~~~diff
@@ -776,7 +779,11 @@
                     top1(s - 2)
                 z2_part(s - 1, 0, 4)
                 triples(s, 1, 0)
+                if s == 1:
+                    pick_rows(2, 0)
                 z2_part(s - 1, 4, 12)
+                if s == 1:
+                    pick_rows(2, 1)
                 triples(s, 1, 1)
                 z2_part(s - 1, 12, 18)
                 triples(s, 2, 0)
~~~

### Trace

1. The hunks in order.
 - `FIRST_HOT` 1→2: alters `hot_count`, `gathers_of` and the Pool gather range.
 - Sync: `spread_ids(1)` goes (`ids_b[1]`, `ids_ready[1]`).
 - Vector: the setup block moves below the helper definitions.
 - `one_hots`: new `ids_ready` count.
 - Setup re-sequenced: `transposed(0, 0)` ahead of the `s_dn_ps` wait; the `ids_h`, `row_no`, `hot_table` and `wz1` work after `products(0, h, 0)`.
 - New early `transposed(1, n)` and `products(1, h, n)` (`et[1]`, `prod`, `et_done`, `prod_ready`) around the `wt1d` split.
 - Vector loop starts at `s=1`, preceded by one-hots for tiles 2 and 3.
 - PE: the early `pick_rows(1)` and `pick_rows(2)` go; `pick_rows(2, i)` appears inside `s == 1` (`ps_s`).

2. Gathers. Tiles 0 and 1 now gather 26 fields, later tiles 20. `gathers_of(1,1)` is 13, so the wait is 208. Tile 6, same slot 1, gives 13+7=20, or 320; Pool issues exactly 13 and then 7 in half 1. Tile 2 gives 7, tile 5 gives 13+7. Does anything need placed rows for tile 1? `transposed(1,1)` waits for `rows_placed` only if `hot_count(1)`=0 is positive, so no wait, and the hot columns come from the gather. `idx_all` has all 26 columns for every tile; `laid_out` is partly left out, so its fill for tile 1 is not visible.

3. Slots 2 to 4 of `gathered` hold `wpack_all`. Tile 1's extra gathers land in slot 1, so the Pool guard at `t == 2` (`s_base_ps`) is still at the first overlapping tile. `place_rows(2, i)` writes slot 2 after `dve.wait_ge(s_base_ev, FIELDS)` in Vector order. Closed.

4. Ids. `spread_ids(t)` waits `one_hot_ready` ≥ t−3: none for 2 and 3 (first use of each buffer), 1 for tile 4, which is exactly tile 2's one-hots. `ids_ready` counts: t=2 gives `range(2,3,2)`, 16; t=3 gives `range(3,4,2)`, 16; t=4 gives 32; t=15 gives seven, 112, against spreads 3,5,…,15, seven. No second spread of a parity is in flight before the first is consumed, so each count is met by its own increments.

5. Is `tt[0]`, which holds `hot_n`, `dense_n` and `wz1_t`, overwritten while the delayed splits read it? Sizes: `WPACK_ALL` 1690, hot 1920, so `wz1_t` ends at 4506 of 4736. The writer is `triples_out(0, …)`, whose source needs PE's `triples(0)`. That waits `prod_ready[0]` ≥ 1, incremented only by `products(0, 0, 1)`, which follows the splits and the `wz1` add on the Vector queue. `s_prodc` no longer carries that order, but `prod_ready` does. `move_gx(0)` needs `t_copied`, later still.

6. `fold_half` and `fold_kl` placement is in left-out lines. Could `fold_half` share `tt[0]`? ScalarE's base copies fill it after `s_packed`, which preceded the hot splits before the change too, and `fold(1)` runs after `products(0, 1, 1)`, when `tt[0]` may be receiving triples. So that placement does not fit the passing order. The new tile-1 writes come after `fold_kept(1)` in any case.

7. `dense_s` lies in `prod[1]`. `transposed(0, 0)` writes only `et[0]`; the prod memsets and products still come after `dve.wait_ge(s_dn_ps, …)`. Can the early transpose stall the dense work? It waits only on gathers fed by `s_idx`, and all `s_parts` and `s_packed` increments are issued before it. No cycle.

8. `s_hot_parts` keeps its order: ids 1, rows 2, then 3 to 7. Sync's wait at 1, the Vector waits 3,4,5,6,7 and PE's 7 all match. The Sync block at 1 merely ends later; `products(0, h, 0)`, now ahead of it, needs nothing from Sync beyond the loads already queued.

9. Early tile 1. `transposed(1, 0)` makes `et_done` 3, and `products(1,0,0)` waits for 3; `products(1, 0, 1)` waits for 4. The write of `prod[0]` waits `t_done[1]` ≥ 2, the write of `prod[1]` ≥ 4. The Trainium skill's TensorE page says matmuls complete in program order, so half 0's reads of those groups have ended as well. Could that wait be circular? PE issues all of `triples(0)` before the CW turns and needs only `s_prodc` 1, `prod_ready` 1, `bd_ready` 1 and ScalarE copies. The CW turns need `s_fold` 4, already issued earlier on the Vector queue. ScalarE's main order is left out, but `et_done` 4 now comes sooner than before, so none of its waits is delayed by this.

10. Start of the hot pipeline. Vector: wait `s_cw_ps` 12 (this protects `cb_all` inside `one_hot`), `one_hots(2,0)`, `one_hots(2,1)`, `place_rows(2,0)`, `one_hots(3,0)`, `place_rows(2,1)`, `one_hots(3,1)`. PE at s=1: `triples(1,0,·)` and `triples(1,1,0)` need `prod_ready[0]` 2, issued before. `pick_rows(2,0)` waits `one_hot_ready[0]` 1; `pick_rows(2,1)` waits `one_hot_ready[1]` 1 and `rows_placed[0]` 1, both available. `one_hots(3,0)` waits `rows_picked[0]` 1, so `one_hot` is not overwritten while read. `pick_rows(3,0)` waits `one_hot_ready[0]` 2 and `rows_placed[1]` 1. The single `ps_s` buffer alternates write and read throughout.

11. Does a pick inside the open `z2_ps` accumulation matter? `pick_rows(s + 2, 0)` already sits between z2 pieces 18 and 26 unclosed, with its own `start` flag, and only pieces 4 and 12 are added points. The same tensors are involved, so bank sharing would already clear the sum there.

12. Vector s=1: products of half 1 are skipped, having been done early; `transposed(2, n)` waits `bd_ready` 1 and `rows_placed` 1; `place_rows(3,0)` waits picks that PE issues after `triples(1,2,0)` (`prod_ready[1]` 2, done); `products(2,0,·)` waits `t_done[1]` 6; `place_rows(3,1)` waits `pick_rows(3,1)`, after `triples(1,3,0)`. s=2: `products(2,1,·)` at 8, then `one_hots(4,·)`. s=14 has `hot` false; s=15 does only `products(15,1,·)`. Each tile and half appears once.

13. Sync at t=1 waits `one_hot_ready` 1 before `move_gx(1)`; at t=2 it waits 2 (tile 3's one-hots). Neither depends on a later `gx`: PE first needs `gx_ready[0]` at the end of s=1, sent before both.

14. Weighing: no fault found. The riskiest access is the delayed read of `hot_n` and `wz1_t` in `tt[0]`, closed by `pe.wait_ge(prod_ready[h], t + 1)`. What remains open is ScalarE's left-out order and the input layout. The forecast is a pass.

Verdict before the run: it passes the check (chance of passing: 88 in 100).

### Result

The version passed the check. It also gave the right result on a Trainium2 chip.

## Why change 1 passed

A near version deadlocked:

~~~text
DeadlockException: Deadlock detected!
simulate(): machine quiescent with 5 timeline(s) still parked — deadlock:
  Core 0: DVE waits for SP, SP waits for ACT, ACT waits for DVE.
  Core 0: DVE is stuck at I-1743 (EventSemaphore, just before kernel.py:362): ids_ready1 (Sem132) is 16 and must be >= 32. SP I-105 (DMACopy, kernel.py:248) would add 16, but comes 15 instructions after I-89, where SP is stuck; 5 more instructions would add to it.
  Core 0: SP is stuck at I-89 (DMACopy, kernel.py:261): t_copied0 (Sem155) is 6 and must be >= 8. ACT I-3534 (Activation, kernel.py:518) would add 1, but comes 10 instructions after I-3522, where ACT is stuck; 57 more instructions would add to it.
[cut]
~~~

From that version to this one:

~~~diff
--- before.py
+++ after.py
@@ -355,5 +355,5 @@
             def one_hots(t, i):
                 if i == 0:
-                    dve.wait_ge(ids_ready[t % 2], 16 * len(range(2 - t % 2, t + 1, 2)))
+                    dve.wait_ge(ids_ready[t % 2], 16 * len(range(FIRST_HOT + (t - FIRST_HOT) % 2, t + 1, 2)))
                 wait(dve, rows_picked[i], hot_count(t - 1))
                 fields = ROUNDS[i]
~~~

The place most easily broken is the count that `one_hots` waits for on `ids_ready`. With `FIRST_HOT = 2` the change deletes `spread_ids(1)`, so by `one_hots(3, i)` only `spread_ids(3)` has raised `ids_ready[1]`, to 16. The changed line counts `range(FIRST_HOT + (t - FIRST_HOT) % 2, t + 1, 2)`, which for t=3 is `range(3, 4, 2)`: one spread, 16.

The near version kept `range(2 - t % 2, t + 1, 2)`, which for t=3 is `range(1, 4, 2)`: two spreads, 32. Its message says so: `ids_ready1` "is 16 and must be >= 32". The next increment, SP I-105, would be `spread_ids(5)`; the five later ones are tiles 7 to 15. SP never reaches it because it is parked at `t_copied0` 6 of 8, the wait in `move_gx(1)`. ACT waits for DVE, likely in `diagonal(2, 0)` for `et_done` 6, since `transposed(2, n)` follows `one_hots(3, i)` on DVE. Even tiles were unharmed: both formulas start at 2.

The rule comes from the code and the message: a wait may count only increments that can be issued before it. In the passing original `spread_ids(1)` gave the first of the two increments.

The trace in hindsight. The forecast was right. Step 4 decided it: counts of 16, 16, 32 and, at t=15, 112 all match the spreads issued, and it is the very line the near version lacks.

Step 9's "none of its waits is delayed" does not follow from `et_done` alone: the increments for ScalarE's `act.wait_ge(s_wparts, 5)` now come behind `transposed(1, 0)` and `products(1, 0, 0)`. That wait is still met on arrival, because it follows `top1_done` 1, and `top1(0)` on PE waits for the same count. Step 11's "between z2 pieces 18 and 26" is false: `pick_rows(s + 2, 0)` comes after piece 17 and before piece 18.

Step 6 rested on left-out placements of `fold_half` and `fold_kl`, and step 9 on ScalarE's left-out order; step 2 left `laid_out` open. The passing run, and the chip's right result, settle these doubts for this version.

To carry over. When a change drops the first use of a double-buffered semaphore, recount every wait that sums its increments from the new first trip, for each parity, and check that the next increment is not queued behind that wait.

● ● ● ● ● ● ●

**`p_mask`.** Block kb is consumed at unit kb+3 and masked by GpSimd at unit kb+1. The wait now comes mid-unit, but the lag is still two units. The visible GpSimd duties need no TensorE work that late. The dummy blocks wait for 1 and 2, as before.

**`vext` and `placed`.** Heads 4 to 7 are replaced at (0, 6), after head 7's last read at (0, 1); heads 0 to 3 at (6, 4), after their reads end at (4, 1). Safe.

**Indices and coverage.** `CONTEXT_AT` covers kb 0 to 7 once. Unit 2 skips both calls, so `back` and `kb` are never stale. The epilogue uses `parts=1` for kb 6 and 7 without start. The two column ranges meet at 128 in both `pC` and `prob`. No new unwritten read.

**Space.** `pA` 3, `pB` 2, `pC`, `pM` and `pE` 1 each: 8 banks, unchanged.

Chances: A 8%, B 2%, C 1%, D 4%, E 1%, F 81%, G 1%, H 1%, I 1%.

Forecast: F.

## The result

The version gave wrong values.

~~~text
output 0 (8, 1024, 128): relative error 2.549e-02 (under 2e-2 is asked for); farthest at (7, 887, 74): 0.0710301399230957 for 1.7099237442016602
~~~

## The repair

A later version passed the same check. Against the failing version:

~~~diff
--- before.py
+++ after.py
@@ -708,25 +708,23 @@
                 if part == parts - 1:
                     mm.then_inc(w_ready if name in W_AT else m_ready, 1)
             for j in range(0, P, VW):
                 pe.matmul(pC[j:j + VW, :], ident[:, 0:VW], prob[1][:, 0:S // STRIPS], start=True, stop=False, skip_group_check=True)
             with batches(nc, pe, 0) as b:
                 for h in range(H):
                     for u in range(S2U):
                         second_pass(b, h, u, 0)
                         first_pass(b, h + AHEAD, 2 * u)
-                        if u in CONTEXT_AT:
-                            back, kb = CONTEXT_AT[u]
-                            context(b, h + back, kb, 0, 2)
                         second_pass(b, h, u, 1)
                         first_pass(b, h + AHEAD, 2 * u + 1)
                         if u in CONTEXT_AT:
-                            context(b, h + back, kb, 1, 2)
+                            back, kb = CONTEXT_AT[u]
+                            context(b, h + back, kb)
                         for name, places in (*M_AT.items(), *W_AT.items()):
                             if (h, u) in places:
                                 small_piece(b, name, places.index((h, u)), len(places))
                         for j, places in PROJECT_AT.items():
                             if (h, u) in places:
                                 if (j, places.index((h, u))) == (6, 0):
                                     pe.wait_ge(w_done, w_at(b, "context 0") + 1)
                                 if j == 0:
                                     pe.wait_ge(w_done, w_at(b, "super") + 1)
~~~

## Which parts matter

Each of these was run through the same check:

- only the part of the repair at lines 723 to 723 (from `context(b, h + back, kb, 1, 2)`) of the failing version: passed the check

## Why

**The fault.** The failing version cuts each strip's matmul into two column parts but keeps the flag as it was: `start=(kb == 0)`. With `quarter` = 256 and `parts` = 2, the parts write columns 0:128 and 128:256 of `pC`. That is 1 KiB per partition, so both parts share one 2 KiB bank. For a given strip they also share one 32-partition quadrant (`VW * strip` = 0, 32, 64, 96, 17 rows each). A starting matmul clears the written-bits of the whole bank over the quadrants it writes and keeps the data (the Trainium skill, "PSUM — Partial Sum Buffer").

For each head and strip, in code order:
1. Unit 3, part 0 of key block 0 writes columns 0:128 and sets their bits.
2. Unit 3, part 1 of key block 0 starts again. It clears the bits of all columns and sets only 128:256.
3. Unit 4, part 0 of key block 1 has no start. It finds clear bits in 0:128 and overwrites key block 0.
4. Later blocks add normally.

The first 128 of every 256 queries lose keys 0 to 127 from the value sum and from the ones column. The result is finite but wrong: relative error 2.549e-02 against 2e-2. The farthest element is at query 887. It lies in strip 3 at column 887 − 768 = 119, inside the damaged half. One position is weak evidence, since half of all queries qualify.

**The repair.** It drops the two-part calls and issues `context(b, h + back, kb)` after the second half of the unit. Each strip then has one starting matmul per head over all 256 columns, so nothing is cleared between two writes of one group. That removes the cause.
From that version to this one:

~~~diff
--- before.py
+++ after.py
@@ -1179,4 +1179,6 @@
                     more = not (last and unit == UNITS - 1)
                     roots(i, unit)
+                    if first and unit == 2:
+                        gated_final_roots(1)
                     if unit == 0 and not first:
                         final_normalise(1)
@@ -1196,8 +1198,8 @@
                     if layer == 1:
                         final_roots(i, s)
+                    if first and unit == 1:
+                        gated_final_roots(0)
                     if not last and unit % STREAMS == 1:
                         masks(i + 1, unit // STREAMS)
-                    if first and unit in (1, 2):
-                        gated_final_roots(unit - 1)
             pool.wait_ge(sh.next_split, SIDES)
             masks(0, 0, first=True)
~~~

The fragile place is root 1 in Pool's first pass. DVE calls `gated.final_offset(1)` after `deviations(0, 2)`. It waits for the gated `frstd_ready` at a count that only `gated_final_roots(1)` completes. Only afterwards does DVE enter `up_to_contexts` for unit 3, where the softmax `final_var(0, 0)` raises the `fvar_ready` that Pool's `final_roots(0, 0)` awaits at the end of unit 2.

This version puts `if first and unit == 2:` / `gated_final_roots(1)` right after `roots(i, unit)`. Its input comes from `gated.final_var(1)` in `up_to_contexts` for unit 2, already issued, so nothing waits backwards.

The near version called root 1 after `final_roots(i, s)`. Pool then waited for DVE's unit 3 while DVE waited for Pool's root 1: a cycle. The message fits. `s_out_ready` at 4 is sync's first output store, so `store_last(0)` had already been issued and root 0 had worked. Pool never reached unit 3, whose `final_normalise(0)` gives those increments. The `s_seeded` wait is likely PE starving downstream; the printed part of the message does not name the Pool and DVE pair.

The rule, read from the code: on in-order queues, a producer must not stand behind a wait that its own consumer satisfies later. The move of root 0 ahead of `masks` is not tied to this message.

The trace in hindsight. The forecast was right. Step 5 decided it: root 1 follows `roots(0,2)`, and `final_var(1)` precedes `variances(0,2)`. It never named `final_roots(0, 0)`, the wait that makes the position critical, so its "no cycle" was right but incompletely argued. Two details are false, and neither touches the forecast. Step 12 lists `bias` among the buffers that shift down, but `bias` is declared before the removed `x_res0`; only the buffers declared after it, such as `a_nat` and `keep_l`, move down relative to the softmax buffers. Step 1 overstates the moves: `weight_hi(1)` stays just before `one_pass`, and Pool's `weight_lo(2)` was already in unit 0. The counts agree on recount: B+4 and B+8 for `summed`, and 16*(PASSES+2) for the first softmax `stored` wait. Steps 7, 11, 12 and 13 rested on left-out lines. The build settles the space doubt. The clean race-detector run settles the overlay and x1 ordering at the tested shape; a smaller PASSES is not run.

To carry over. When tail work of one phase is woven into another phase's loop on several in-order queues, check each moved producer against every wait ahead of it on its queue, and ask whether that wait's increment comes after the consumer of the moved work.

● ● ● ● ● ● ●

TASK GOAL. Scan the records above for the lines holding "Pool gather range." and "- PE: the early". Transcribe those two and every line between them word for word, and no others.

THE COMPLETED TASK.
 - `FIRST_HOT` 1→2: alters `hot_count`, `gathers_of` and the Pool gather range.
 - Sync: `spread_ids(1)` goes (`ids_b[1]`, `ids_ready[1]`).
 - Vector: the setup block moves below the helper definitions.
 - `one_hots`: new `ids_ready` count.
 - Setup re-sequenced: `transposed(0, 0)` ahead of the `s_dn_ps` wait; the `ids_h`, `row_no`, `hot_table` and `wz1` work after `products(0, h, 0)`.
 - New early `transposed(1, n)` and `products(1, h, n)` (`et[1]`, `prod`, `et_done`, `prod_ready`) around the `wt1d` split.
 - Vector loop starts at `s=1`, preceded by one-hots for tiles 2 and 3.
 - PE: the early `pick_rows(1)` and `pick_rows(2)` go; `pick_rows(2, i)` appears inside `s == 1` (`ps_s`).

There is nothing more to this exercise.